■ Problem requirements ■
Looking at the records below, please work out how many lines contain the word "base" and give the number alone.

[Stored data]
------------
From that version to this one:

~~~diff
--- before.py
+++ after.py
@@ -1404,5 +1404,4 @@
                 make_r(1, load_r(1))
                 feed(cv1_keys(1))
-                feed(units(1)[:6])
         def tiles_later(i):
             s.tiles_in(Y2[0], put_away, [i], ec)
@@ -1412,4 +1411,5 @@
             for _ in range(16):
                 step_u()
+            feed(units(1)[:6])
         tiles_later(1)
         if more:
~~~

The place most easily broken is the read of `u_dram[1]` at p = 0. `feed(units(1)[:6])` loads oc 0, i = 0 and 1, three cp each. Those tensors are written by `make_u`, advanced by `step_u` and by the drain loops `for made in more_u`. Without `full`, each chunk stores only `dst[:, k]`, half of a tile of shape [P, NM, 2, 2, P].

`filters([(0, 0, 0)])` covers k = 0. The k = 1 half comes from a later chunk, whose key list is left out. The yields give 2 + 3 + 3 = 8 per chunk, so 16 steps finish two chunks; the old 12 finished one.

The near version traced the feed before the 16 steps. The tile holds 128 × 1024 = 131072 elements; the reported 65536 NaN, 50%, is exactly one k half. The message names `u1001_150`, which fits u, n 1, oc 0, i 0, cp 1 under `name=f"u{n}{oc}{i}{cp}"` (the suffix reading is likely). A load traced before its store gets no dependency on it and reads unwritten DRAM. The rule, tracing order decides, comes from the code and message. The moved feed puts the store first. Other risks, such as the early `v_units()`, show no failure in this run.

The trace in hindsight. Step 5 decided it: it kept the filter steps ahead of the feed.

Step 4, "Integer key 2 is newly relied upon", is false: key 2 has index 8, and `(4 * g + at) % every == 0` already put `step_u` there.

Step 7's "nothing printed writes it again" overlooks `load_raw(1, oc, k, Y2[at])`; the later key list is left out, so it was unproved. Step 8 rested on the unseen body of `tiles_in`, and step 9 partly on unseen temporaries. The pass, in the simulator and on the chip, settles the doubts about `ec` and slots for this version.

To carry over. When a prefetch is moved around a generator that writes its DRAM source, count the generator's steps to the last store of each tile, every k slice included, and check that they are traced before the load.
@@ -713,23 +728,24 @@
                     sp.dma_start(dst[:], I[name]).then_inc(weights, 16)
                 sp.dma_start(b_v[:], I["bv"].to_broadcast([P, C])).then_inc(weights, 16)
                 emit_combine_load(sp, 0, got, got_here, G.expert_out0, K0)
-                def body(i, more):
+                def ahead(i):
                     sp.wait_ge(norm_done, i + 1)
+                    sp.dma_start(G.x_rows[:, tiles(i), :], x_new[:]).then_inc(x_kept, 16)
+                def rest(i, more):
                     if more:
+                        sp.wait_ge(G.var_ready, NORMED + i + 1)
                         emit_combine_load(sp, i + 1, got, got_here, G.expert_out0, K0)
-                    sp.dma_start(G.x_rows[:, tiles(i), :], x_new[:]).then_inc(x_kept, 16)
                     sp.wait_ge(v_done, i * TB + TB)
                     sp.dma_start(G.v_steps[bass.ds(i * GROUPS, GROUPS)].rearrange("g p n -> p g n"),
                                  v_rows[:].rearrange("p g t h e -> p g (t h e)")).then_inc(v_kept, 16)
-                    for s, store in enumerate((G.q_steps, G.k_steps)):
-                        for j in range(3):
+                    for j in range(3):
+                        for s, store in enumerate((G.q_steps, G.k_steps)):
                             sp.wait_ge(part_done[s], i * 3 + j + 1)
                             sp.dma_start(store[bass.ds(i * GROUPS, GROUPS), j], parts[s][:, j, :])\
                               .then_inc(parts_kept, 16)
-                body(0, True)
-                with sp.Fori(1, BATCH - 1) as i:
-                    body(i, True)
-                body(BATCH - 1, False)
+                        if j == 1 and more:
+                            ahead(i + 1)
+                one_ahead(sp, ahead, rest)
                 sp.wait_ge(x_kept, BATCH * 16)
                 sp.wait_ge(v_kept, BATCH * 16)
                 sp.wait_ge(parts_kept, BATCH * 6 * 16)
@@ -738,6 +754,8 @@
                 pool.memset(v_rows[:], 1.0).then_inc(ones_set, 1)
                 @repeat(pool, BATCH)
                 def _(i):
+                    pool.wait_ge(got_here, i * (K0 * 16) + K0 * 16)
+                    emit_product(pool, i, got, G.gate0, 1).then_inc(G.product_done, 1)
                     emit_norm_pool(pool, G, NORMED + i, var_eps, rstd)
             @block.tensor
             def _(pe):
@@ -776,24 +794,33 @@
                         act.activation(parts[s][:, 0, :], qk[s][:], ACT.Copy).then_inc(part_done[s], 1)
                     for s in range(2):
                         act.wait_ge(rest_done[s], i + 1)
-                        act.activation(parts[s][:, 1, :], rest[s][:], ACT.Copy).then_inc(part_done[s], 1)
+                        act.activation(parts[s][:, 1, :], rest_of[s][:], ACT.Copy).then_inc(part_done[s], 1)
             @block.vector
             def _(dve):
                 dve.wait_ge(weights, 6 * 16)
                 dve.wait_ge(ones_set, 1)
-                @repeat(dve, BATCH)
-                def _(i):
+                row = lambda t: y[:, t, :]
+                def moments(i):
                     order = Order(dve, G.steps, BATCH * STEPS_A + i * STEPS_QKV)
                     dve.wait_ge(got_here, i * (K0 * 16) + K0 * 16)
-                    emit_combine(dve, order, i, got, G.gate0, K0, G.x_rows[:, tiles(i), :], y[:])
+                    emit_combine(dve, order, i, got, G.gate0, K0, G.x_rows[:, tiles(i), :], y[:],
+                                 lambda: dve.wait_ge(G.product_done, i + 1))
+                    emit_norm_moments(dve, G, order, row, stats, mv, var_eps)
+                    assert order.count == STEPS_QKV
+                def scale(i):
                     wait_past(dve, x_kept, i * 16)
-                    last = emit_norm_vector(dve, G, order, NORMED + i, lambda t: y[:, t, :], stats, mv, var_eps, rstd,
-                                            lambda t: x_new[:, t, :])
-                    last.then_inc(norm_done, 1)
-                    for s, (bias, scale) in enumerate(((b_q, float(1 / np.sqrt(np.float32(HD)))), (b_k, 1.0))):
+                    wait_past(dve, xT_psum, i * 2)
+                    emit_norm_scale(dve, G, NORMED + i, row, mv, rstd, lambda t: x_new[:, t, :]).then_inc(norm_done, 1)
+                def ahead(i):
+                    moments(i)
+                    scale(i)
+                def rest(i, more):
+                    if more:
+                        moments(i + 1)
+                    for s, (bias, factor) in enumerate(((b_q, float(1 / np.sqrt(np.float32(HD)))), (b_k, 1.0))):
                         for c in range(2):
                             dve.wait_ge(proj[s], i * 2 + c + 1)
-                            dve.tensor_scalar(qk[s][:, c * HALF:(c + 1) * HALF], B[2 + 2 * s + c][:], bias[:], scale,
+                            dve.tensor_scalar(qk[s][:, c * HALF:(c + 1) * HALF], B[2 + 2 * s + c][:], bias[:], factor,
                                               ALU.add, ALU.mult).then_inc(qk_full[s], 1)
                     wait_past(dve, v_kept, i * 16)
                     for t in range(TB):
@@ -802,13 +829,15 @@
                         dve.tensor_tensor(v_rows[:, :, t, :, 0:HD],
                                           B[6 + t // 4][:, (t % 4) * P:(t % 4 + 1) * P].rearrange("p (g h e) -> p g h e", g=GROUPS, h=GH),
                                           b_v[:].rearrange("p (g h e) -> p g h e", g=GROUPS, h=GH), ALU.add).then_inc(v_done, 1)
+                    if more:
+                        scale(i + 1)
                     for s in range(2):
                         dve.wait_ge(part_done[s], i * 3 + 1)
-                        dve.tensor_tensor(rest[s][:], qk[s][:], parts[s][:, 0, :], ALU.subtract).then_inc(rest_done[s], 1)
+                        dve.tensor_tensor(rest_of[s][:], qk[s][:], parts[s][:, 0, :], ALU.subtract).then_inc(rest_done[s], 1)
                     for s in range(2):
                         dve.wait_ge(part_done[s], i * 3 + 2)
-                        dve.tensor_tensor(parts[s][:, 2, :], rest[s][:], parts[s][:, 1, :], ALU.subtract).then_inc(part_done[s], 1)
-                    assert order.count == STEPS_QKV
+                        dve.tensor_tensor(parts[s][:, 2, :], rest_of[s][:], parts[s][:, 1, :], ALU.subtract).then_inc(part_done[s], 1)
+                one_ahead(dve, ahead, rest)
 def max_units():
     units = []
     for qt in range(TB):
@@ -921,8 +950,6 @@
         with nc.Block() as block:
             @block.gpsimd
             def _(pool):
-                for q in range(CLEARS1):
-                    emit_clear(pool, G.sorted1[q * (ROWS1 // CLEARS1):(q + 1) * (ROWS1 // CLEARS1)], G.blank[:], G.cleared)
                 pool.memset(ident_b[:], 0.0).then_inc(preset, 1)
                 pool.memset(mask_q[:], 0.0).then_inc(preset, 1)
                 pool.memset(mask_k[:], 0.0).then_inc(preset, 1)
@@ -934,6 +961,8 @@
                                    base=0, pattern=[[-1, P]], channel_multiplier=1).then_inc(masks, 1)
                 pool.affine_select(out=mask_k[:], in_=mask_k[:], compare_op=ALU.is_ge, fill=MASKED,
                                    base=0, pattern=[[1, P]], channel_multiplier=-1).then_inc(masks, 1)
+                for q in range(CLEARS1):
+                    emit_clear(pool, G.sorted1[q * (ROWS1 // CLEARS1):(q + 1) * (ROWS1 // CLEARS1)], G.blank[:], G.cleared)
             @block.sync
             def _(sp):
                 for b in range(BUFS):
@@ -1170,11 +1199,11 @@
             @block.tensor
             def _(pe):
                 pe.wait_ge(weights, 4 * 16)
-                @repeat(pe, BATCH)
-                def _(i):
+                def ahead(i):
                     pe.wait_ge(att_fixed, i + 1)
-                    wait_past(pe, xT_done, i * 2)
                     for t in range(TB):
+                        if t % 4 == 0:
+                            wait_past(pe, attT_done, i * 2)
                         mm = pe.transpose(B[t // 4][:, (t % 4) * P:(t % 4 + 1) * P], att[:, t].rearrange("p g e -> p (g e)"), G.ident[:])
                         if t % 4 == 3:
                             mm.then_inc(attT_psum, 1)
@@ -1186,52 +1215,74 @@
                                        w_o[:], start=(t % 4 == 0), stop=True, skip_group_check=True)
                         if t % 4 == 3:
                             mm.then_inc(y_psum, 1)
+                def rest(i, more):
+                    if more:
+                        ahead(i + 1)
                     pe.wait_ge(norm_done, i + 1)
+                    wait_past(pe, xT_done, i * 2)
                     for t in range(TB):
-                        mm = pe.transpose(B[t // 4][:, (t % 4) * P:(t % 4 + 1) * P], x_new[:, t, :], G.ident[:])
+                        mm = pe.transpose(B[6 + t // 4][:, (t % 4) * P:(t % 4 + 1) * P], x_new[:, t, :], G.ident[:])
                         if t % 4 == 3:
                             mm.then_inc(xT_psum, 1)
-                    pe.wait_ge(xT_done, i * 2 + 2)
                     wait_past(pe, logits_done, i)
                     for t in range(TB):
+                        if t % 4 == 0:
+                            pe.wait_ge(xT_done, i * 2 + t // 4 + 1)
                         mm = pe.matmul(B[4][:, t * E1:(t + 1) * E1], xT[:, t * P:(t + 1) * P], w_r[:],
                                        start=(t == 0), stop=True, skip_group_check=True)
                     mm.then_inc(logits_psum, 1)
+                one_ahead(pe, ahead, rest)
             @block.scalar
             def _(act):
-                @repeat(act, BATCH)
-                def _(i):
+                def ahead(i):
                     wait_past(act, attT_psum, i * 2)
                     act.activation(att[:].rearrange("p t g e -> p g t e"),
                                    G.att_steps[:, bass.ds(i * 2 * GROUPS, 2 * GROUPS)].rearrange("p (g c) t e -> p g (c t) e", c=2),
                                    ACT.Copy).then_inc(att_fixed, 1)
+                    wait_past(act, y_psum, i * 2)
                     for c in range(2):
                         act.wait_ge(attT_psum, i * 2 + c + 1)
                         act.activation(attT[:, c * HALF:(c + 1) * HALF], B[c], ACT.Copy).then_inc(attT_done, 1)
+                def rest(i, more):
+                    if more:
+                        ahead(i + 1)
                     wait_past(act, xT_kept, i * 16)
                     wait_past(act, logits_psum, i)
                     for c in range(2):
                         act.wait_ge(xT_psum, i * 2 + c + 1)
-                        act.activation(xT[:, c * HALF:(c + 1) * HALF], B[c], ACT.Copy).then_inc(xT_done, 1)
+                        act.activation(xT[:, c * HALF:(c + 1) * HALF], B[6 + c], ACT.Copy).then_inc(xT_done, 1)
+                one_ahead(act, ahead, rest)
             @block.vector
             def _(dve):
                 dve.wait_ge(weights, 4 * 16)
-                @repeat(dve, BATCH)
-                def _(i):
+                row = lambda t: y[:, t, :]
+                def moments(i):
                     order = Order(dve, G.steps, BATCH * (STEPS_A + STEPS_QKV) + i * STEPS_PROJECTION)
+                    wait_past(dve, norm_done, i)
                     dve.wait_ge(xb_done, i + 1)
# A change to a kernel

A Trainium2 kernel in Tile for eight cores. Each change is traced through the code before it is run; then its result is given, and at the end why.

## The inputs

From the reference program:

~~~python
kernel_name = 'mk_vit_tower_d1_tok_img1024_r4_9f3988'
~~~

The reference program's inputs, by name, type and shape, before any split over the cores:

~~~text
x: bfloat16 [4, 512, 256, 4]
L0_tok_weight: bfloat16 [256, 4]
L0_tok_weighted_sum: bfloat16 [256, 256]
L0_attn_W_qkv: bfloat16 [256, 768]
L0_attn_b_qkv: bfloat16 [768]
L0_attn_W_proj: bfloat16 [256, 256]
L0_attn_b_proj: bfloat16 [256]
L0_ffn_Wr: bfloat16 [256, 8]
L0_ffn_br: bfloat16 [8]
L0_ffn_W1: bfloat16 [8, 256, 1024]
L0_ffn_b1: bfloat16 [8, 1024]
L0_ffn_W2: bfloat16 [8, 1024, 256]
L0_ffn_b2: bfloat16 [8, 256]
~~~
------------
■ Output for this task ■
2